Within the entries underneath, how many lines include the string "values"? State only the number.
Information START
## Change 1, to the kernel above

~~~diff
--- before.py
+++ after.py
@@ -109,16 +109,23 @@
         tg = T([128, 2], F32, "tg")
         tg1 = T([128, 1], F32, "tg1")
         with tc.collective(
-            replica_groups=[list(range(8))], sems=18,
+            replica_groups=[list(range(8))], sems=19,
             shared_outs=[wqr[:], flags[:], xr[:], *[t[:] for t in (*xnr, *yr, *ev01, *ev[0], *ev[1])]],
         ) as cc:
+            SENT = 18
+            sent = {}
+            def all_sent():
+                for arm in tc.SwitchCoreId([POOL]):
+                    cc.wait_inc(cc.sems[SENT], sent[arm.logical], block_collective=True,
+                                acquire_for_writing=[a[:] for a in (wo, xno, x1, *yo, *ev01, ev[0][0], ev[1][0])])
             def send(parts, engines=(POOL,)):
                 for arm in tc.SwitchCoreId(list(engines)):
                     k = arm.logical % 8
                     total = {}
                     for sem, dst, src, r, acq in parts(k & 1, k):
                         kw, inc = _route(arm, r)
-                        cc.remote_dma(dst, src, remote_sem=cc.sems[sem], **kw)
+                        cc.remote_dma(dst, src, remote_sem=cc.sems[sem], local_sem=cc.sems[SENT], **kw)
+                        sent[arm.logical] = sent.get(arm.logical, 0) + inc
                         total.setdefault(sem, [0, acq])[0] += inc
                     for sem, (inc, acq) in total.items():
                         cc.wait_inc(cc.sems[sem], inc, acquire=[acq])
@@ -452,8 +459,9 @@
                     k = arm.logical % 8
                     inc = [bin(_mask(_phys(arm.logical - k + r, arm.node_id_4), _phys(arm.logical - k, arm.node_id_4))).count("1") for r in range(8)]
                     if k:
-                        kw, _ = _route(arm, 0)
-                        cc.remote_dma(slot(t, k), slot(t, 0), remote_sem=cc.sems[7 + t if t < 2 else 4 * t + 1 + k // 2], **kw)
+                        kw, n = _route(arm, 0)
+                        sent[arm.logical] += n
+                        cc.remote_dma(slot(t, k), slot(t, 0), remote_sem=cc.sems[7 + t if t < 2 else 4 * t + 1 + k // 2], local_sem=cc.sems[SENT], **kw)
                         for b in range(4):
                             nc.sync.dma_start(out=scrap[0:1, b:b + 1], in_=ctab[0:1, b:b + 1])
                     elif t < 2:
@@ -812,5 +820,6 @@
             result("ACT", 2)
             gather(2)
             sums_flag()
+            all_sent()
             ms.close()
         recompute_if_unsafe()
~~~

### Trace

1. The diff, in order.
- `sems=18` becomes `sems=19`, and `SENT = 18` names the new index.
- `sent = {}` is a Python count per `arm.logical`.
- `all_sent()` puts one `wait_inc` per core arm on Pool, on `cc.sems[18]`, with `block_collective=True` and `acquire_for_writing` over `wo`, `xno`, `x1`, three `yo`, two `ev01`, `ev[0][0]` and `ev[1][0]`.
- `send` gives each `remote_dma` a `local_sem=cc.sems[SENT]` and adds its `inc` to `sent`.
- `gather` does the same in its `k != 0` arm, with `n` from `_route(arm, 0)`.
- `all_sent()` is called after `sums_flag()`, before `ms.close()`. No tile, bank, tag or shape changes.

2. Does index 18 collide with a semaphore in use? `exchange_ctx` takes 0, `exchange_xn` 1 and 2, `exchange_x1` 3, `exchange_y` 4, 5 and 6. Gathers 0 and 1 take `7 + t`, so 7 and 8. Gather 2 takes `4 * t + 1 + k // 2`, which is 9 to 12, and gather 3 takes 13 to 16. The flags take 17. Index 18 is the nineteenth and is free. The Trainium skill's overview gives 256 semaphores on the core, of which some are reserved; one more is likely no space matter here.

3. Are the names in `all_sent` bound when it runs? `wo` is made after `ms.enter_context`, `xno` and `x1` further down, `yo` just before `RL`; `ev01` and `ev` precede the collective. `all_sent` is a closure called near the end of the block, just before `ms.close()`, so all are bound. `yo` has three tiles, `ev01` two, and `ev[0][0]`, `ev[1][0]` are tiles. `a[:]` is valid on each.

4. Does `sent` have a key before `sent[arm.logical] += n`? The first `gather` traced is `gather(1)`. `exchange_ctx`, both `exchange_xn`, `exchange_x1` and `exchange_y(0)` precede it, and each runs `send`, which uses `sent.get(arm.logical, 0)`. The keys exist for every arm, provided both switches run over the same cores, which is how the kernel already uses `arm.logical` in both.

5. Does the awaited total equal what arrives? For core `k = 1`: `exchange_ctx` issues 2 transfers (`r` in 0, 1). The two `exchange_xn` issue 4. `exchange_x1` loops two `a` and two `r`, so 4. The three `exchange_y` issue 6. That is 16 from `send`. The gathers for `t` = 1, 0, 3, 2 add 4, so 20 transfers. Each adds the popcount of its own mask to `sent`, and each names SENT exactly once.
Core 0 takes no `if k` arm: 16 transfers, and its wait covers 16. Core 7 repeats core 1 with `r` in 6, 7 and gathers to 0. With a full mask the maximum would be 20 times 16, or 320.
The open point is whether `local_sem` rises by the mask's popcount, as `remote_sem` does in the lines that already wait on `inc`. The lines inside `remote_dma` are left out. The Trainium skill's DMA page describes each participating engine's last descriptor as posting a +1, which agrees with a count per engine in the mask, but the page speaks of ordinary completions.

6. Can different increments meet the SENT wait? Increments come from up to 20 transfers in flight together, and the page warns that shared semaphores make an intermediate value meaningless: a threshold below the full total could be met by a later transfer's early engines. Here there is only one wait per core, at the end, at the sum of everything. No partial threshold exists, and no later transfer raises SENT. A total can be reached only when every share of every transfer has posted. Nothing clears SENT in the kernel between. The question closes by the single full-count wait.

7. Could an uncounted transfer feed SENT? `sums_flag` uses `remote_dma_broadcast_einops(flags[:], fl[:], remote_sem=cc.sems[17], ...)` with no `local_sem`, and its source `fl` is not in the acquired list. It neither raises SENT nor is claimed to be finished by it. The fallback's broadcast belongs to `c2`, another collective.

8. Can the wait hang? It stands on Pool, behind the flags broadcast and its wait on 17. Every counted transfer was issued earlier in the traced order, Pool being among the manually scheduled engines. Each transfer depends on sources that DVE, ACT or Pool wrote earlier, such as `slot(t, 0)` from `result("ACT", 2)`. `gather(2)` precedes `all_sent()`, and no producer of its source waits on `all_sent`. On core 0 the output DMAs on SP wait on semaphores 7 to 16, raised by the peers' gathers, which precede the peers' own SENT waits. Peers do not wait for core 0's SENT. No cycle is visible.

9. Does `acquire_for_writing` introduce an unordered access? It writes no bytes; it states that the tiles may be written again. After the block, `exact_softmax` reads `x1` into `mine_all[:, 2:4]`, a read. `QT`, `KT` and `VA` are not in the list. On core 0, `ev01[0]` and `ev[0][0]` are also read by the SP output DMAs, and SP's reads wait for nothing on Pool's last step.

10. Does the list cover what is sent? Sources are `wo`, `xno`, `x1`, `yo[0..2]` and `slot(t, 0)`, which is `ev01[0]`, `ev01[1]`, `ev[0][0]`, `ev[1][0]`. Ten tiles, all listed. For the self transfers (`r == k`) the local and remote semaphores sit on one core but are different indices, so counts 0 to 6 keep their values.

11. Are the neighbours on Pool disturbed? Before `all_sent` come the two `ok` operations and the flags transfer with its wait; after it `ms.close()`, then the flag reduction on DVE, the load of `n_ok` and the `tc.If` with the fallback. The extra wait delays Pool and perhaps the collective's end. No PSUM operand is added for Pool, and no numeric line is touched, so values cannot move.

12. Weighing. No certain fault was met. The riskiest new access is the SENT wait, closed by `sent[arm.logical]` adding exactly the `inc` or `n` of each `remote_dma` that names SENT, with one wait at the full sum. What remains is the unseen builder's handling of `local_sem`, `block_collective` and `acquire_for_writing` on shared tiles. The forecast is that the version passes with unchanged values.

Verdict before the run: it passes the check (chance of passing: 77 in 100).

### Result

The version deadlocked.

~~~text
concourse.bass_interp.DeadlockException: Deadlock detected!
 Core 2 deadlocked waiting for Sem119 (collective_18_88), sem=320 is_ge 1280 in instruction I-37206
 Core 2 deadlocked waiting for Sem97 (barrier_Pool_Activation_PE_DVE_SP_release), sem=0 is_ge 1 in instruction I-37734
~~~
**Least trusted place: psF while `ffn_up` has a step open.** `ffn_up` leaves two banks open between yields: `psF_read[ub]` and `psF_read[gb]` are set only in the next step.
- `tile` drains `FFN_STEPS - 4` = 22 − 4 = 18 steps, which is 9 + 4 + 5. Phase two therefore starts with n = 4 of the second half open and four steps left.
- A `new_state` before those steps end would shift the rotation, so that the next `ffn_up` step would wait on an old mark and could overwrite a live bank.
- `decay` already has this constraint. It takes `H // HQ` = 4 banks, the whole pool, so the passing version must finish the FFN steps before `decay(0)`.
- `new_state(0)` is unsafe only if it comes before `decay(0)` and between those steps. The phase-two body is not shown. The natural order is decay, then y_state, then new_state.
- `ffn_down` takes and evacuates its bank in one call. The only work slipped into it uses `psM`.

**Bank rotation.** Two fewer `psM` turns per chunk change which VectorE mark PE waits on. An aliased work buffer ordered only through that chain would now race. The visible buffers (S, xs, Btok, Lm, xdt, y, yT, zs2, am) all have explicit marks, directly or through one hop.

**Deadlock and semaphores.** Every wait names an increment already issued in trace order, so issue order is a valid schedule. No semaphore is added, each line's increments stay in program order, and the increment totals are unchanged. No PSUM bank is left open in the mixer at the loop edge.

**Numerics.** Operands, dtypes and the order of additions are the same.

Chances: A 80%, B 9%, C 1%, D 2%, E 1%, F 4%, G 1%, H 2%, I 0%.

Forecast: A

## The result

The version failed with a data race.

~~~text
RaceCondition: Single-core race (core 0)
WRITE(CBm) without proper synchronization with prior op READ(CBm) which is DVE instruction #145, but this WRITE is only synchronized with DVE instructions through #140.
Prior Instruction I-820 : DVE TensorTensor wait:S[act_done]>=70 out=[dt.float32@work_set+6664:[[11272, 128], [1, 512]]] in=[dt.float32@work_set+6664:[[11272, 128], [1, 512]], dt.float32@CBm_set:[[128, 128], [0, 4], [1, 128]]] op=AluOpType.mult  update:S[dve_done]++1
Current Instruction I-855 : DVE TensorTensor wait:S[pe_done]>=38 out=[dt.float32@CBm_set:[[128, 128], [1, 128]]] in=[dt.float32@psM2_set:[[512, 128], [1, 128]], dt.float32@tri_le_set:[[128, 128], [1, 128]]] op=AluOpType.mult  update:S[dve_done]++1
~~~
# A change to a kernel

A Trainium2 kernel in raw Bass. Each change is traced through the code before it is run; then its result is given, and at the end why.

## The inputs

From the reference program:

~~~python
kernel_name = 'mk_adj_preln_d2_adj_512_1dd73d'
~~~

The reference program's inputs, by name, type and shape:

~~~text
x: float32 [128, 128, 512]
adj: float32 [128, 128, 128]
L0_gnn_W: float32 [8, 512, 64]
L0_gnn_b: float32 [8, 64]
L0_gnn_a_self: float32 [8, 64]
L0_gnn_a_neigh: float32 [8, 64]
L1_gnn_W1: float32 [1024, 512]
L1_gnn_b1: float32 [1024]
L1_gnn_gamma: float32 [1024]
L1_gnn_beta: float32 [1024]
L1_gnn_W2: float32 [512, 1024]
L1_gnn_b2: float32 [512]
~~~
Information END
#### Your response
3